The mystery as to why a top prosecutor working on the Durham investigation abruptly resigned has been solved. It is exactly what we thought it was:
A former federal prosecutor who helped investigate the origins of the Trump-Russia probe said Wednesday she left the team because of concerns with then-Attorney General William Barr’s public comments about the case and because she strongly disagreed with a draft of an interim report he considered releasing before the election.
“I simply couldn’t be part of it. So I resigned,” Nora Dannehy told Connecticut state legislators during her confirmation hearing as a nominee to the state Supreme Court. It marked the first time Dannehy has spoken publicly about her sudden resignation from the probe overseen by former special counsel John Durham.
Durham, a former U.S. attorney for the District of Connecticut, was appointed in the spring of 2019 by Barr to investigate potential wrongdoing by government officials and others in the early days of the FBI probe into ties between the Trump 2016 presidential campaign and Russia.

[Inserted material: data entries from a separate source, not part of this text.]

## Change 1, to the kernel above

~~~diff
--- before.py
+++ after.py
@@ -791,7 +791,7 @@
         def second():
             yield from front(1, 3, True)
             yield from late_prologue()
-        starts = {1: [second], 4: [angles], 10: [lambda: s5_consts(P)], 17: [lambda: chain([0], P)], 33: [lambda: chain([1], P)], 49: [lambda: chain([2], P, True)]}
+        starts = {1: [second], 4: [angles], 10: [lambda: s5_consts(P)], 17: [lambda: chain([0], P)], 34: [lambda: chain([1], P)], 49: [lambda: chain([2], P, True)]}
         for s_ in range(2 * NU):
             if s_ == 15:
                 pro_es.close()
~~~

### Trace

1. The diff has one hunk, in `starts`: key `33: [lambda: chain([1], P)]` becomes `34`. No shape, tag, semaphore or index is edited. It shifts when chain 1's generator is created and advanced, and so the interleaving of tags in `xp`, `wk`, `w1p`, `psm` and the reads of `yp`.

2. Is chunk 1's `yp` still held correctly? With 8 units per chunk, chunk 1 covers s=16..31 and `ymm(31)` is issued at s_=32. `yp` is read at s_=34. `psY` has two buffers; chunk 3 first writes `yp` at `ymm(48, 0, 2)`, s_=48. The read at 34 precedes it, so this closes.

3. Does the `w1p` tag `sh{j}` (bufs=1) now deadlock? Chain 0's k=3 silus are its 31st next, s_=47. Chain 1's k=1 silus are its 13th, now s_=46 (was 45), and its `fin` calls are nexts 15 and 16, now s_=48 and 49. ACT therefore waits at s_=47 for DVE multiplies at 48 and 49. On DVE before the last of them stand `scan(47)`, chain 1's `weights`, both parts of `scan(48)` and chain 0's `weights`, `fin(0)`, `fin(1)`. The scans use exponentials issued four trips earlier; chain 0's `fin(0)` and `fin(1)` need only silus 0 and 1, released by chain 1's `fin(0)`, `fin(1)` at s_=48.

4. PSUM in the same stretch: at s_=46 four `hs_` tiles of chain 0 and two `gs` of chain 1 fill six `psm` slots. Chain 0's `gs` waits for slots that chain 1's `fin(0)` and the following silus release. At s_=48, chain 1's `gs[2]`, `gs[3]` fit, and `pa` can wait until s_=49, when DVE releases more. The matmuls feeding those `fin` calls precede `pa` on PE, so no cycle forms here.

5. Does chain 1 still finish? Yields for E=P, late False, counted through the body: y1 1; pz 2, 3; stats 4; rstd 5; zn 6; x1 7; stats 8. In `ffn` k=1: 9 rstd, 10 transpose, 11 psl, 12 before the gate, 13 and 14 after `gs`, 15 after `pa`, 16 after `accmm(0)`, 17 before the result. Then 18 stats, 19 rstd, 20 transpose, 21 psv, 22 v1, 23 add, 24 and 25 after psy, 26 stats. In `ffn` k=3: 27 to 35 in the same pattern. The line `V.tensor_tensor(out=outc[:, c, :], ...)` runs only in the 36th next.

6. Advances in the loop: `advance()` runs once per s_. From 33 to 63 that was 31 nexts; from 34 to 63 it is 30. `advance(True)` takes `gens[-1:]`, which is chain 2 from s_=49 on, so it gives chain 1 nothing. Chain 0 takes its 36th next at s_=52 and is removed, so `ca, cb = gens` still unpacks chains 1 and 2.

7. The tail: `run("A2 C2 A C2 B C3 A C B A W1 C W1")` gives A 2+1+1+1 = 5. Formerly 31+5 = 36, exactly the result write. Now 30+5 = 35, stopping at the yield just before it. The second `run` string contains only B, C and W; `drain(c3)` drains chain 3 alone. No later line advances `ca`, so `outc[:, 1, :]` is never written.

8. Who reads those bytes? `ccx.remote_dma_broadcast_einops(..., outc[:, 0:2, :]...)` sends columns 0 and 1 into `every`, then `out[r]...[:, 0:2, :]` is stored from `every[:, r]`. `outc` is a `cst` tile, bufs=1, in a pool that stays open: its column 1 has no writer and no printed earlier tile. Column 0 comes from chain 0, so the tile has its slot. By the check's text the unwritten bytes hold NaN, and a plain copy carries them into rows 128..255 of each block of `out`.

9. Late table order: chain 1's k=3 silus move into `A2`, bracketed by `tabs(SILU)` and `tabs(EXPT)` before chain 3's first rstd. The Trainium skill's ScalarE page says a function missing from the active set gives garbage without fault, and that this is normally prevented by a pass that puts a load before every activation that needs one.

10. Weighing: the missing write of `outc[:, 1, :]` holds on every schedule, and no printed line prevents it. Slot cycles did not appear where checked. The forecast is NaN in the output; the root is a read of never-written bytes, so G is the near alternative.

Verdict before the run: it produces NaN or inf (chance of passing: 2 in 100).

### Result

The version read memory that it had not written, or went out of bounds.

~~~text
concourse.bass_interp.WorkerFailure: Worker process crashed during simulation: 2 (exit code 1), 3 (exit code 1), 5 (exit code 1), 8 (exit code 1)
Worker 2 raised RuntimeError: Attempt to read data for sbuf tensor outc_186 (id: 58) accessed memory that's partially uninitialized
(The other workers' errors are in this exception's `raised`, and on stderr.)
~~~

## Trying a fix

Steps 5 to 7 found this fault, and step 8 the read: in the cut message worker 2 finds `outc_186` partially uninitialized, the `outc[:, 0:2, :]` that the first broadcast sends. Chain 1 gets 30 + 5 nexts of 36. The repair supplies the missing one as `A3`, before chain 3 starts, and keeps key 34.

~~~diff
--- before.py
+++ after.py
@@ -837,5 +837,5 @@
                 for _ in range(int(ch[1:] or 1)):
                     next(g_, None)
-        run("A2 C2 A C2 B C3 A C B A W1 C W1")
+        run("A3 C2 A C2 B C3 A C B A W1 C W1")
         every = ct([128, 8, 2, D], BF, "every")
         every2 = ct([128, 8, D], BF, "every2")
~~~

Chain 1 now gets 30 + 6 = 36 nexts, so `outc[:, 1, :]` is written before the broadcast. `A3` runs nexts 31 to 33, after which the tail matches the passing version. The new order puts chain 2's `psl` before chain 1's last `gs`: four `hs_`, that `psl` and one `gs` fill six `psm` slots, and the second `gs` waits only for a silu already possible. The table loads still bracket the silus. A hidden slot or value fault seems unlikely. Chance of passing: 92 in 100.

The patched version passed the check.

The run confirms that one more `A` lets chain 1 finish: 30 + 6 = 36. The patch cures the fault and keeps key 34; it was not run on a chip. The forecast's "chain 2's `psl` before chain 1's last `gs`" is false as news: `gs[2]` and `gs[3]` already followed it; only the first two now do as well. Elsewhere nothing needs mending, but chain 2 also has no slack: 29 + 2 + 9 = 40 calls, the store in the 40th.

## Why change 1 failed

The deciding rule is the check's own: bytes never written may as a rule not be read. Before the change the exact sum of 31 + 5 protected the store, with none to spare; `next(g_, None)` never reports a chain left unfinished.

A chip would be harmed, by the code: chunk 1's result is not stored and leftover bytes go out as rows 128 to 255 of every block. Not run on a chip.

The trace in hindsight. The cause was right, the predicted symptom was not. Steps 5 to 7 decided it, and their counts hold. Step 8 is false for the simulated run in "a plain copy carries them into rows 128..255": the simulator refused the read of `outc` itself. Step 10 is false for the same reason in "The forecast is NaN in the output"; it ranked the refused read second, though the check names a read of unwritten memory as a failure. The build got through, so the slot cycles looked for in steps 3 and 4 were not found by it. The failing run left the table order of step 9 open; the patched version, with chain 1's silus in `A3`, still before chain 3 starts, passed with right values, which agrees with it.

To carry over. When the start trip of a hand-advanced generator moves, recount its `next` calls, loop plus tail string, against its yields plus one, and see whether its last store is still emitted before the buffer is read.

Trump expected the investigation to expose what he and his supporters alleged was a “deep state” conspiracy to undermine his campaign, but the slow pace of the probe – and the lack of blockbuster findings – contributed to a deep wedge between the president and Barr by the time the attorney general resigned in December 2020.
The investigation concluded last May with underwhelming results: A single guilty plea from a little-known FBI lawyer, resulting in probation, and two acquittals at trial by juries.
Dannehy, who was the first woman to serve as U.S. attorney for the District of Connecticut, told Connecticut lawmakers that politics had “never played a role” in how she was expected to carry out her job as a federal prosecutor and “that was the Justice Department I thought I was returning to” when she ultimately joined Durham’s team.
“I had been taught and spent my entire career at Department of Justice conducting any investigation in an objective and apolitical manner,” she said. “In the spring and summer of 2020, I had growing concerns that this Russia investigation was not being conducted in that way. Attorney General Barr began to speak more publicly and specifically about the ongoing criminal investigation. I thought these public comments violated DOJ guidelines.”
Dannehy said Barr’s comments were “certainly taken in a political way by reports. Whether he intended that or not, I don’t know.”
She declined to detail what happened during her time with the investigation because it involved highly classified information.
Bill Barr was the biggest partisan hack since Ed Meese in the Reagan administration — maybe John Mitchell, who spent 19 months in jail for his corruption. He’s now a Never Trumper but he was his top henchman for two years. This was an important resignation because it exposed not only Barr’s corruption but Durham’s as well. He had worked with Dannehy for years and when she refused to go along it was a sign that the investigation had gone terribly off the rails.